The first time was the shift from mainframe to PC. IBM dominated the mainframe era completely. When the PC arrived, the smart bet looked like IBM; they had the enterprise relationships, the distribution, the brand. But the open architecture of the PC ecosystem meant that innovation could happen everywhere at once. IBM never recovered as a hardware company.

The second time was the shift from proprietary Unix servers to Linux. Sun Microsystems, SGI, and HP built extraordinary Unix boxes. They were faster and more reliable than anything else. But Linux, free, open, good enough, and improvable by anyone, ate the market. Sun is gone. HP sold its server business. Linux runs the internet.

The pattern is consistent: a period of legitimate dominance by a closed, polished, well-resourced incumbent, followed by an open alternative that's initially "not quite as good," then by the open alternative improving faster than the incumbent can, culminating in the incumbent's irrelevance.

What This Means If You're Building

If you're a founder or a CTO making infrastructure decisions today, the Fable 5 incident should be a forcing function. Not because you need to abandon hosted AI, but because you should be building with optionality.

Design your AI layer to be model-agnostic. Use abstraction layers that let you swap between hosted and local models. Know which of your use cases can tolerate a disruption in hosted API access and which ones can't. For those who can't, start running local models now while it's still a proactive choice rather than a crisis response.

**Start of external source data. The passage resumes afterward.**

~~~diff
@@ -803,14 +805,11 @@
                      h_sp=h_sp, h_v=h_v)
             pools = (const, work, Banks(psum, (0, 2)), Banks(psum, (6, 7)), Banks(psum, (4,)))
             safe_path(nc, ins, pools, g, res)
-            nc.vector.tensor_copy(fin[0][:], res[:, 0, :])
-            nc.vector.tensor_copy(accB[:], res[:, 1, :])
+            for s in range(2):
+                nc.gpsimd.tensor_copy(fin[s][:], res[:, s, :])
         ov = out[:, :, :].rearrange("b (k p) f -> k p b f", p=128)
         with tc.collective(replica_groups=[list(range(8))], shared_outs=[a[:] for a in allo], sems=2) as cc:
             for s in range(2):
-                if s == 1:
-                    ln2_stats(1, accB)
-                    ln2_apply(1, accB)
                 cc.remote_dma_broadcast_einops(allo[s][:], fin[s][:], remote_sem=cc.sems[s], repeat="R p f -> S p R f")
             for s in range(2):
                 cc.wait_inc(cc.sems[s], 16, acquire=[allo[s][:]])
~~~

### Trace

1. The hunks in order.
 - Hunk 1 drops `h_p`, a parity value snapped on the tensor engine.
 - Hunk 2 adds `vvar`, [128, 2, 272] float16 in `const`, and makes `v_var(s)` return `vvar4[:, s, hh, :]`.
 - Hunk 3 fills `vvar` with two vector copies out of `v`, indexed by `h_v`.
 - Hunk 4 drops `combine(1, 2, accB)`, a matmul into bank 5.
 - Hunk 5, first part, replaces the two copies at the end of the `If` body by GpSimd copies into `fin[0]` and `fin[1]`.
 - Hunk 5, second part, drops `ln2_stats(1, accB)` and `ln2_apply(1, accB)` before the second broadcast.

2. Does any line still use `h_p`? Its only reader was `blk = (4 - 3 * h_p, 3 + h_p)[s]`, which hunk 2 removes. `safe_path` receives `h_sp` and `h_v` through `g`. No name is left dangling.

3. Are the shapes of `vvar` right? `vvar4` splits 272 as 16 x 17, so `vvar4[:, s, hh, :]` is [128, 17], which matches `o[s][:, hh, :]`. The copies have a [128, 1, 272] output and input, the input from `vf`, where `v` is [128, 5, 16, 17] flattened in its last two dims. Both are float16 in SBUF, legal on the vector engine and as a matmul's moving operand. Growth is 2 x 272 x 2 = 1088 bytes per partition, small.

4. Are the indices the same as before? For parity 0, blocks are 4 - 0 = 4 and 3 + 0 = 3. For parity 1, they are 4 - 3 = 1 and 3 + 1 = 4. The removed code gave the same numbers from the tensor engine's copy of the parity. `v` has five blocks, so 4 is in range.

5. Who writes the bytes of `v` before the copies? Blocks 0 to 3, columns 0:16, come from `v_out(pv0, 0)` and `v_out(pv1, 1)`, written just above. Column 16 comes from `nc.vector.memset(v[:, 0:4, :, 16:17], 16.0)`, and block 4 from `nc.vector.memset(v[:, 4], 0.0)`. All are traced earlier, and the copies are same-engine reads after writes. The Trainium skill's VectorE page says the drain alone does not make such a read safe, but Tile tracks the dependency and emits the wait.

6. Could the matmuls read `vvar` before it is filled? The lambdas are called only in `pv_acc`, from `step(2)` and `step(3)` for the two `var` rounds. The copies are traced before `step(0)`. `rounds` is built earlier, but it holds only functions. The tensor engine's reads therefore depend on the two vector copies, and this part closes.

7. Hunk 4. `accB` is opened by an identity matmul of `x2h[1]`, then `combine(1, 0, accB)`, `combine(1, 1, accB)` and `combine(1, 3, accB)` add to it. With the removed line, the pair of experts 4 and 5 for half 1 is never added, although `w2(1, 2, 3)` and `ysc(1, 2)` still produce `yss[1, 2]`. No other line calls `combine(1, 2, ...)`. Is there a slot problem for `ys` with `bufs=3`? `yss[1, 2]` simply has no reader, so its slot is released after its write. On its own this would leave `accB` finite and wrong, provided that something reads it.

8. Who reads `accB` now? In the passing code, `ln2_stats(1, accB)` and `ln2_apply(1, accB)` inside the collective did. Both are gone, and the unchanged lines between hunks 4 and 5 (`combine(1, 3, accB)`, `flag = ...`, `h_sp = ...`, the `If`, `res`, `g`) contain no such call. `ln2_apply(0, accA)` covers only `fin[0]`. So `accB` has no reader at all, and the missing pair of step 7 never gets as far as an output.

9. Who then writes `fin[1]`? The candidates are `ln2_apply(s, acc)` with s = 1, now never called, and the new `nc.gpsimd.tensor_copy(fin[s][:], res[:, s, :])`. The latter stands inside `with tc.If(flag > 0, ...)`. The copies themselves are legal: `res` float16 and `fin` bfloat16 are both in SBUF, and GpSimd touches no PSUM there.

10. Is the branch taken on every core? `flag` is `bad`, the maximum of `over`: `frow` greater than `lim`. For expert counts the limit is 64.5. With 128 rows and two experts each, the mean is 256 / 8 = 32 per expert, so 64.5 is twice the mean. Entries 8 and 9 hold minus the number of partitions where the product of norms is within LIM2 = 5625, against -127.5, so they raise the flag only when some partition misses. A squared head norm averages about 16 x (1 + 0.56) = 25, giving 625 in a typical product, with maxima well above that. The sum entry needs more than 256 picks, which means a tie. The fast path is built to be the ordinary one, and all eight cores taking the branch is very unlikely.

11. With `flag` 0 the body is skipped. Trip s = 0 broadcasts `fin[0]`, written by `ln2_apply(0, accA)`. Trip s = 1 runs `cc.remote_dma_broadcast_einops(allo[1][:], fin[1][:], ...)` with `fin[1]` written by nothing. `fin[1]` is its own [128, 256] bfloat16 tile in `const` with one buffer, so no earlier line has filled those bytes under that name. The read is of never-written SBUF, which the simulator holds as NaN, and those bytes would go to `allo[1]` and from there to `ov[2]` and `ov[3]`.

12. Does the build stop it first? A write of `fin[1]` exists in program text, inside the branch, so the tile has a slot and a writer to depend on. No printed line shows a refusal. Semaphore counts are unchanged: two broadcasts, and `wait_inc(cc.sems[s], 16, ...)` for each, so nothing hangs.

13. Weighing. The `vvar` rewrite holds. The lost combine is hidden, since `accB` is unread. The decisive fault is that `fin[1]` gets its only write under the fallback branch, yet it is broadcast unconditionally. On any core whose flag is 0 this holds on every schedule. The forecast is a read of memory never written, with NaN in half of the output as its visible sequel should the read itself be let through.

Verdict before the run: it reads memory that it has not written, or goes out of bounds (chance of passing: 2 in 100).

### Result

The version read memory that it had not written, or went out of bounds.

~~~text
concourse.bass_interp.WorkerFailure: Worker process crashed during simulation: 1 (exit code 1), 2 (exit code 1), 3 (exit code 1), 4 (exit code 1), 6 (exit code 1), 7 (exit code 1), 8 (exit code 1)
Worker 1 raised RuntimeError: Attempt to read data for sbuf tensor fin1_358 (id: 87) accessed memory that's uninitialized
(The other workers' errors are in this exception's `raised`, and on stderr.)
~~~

The enterprises that get this right will have a durable competitive advantage. The ones that build deep dependencies on any single closed model provider are making a bet that the off switch never gets flipped on them.

The Bottom Line

Anthropic and OpenAI are impressive companies building genuinely powerful technology. This isn't a critique of the quality of their work. It's a critique of the relationship's architecture that they're asking the market to enter.

AOL was also impressive. AOL built real things that real people used and loved. AOL lost anyway, not because it was bad at what it did, but because the open alternative was better at being a platform for everyone else's innovation.

Open source AI is that platform now. The question isn't whether it will win. The question is how long you want to wait to start betting on it.